The Good News Bears’ spin

For the last decade, good news about health care locally has been scarce.

For the last decade, good news about health care locally has been scarce.

Recently, Dr. Brian Goldman, celebrated Nelson’s Kootenay Lake Hospital as having “top notch maternal care for such a small community.” Goldman’s evaluation went across Canada on CBC’s White Coat, Black Art.

Goldman’s visit to Nelson followed an announcement this summer about a long-awaited enhanced eye care program. Also, patients soon will have CT scanner access plus a modernized emergency room at KLH.

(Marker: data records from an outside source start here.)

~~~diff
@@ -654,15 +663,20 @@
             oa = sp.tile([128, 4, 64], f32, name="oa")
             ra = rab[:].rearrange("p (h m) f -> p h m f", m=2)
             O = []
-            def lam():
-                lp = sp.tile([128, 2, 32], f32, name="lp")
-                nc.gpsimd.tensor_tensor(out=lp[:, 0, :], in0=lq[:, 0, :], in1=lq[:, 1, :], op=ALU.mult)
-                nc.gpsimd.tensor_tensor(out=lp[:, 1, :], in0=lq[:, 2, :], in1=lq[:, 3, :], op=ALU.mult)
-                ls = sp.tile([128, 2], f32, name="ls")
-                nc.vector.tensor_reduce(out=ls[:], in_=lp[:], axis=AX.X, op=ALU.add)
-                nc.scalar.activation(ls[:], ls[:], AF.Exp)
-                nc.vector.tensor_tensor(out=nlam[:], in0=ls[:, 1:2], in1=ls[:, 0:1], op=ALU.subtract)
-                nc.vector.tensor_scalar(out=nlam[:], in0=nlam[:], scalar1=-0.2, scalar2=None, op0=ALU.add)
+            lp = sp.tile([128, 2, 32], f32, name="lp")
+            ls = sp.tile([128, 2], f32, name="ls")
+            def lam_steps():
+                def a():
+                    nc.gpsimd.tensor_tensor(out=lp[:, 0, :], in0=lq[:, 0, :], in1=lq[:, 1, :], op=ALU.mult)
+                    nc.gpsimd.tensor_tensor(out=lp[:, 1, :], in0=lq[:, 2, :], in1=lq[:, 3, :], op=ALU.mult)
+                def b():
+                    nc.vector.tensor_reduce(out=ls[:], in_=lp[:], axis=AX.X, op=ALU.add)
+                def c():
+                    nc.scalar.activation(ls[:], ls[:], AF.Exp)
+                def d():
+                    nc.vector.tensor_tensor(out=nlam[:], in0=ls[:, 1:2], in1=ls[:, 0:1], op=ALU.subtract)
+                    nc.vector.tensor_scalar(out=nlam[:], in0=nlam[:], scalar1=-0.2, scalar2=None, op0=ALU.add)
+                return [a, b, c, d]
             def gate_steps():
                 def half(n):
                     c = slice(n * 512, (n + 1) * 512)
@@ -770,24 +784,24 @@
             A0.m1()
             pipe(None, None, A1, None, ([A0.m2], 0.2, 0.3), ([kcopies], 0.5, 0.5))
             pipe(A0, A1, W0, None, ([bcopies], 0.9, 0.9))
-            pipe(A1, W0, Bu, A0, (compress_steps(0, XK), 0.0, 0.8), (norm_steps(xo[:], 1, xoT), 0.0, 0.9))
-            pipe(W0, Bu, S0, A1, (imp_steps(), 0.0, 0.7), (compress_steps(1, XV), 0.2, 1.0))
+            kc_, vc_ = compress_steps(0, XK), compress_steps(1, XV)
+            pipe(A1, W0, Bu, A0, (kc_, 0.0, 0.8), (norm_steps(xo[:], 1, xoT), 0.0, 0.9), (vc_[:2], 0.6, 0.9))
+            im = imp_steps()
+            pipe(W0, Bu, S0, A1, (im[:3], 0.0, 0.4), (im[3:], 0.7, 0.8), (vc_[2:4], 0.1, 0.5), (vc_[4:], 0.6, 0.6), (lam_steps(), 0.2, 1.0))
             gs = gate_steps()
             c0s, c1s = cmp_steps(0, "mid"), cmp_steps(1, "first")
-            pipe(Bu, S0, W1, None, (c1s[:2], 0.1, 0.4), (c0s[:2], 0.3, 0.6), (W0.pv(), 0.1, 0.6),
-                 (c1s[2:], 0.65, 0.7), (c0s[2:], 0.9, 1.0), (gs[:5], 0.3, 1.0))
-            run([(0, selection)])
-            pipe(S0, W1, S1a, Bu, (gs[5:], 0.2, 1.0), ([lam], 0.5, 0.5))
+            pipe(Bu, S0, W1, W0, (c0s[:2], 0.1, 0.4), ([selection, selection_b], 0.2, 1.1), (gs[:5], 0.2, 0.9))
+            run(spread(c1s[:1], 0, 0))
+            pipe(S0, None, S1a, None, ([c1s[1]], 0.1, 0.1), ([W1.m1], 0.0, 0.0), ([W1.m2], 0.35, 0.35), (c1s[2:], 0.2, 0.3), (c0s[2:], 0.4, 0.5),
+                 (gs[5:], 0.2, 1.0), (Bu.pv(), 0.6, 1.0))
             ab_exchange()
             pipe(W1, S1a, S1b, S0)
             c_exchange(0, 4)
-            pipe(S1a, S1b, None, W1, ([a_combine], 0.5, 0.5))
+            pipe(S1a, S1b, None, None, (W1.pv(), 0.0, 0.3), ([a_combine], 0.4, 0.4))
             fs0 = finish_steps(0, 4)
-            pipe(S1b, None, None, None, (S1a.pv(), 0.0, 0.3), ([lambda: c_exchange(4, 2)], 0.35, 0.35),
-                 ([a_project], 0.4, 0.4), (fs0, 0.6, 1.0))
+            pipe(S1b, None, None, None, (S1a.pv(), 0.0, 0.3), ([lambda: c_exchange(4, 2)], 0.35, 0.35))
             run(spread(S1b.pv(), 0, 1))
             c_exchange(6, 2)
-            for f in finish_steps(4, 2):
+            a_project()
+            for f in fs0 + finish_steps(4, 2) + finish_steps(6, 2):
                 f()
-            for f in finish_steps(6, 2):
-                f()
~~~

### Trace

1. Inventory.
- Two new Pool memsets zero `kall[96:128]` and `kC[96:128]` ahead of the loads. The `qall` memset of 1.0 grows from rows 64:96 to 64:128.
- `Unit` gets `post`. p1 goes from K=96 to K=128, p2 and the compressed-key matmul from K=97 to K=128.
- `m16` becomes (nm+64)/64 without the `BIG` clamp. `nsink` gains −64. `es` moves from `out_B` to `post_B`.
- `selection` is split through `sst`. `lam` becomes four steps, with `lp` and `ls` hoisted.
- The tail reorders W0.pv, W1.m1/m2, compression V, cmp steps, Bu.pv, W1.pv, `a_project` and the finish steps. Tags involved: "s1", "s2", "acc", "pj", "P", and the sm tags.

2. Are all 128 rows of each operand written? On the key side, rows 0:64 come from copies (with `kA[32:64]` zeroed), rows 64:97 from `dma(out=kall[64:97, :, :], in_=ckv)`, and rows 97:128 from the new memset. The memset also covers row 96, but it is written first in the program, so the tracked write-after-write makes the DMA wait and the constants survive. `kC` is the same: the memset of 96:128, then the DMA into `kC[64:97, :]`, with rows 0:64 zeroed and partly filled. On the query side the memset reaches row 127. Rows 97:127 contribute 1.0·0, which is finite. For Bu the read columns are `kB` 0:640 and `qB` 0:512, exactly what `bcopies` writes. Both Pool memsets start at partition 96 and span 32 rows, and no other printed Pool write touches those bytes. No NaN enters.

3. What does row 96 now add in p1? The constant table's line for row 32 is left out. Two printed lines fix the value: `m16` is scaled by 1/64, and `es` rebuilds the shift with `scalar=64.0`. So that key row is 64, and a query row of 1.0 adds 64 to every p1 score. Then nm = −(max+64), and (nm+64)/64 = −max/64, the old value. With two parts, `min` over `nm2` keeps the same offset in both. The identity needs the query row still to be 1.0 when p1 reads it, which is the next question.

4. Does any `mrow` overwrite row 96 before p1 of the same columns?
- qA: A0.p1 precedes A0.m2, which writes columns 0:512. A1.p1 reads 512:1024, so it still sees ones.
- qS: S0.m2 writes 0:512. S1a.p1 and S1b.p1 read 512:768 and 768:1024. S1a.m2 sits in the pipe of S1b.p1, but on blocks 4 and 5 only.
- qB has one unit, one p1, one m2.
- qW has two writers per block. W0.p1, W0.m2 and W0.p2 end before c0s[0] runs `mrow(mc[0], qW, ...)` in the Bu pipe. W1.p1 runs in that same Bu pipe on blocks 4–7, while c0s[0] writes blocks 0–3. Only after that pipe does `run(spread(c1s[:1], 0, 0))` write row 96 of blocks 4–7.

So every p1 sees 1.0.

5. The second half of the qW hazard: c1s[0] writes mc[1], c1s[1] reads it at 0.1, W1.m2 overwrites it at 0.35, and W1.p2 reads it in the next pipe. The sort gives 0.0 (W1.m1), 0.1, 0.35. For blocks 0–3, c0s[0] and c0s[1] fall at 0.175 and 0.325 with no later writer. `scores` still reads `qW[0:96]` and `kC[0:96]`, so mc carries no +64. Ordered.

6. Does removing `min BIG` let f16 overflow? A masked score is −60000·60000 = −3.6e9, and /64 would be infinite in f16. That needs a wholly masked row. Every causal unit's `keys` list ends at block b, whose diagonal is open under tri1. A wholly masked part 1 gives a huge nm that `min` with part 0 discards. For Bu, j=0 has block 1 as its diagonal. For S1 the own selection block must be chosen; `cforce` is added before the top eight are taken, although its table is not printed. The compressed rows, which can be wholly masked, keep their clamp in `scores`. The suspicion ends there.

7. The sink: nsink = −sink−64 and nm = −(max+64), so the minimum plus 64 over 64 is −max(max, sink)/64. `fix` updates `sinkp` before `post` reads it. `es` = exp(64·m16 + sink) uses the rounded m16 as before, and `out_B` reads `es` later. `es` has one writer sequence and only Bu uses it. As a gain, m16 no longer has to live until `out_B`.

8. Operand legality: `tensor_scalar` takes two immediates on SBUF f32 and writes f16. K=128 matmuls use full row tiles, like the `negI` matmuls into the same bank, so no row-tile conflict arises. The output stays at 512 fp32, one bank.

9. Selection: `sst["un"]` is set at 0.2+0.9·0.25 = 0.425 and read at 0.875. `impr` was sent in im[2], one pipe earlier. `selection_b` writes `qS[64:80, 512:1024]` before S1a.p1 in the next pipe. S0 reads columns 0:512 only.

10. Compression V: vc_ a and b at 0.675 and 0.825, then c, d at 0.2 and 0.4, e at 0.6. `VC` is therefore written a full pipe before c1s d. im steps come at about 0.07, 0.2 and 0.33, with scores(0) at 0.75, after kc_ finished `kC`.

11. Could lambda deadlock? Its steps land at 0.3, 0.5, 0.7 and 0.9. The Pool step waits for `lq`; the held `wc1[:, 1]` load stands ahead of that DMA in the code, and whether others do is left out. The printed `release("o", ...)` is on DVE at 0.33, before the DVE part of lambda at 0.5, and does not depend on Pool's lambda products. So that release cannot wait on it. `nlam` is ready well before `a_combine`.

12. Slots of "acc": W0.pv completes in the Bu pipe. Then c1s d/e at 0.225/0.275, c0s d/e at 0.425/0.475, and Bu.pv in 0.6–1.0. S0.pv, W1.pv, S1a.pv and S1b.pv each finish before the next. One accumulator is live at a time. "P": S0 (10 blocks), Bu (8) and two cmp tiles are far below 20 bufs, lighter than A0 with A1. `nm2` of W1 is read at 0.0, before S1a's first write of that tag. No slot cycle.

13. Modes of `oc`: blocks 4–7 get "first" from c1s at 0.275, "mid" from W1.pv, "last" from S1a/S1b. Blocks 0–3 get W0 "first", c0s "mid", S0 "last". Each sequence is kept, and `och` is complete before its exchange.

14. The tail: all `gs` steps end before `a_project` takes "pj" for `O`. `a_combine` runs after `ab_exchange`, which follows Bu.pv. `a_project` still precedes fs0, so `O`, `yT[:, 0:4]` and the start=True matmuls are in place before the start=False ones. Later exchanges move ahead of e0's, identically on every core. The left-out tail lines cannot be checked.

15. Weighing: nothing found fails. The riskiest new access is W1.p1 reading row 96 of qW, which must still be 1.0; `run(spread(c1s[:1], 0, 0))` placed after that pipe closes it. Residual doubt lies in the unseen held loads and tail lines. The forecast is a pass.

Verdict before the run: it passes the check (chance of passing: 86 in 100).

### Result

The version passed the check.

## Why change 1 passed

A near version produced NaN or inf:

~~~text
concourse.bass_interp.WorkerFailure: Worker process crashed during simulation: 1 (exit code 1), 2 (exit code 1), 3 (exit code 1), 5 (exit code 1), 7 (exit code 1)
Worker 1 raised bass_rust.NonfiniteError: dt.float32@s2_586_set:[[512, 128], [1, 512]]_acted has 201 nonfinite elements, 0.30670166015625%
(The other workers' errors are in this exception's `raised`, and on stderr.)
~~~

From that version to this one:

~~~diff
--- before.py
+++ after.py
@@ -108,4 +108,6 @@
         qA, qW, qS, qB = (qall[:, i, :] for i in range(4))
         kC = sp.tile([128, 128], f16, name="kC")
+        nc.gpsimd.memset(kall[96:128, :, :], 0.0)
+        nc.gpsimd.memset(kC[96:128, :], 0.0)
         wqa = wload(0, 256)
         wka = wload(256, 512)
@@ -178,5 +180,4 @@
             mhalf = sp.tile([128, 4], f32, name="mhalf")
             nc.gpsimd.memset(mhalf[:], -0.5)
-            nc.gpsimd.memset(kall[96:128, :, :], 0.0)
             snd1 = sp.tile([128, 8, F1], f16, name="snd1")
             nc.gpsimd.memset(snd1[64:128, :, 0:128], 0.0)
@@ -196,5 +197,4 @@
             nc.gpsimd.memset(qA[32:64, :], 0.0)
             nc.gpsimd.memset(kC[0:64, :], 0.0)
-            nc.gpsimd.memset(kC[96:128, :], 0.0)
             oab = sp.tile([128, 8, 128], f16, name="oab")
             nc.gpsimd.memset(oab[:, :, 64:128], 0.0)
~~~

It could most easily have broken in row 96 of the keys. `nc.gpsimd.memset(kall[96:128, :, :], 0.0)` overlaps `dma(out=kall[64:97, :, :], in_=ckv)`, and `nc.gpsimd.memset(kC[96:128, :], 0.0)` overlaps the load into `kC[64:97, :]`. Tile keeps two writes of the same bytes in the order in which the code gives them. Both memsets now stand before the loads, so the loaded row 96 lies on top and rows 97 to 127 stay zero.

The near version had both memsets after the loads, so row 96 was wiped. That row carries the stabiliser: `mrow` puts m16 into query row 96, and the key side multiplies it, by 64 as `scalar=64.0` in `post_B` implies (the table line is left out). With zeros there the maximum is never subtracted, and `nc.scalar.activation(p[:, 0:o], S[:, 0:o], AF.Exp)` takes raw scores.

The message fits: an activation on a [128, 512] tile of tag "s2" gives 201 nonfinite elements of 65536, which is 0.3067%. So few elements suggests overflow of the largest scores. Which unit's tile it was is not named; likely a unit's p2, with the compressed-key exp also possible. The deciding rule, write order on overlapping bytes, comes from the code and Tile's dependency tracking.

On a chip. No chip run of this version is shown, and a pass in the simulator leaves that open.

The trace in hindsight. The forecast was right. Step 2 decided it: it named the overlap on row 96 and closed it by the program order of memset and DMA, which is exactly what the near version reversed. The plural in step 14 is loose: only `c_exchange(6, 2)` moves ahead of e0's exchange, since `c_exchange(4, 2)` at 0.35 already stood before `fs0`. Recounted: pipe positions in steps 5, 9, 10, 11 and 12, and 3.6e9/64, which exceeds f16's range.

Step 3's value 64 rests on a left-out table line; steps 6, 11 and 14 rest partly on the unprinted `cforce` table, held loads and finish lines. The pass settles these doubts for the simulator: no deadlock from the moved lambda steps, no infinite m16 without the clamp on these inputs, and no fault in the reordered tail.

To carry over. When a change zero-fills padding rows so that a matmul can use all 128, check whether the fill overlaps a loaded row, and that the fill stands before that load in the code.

Locals will no longer travel to retinal specialists in Cranbrook or Kelowna, or spend countless hours driving to Trail to lie briefly in a CT scanner — at least during daytime hours.

Liberal Health Minister Mike de Jong pronounced: “Improving access to treatment is excellent news for residents in the Kootenay Boundary. Our government is committed to providing access to the greatest range of health services possible in the Kootenays.”

Meanwhile Norman Embree, Interior Health Authority board chair, commented: “I’m pleased we are bringing specialists to Kootenay Boundary.”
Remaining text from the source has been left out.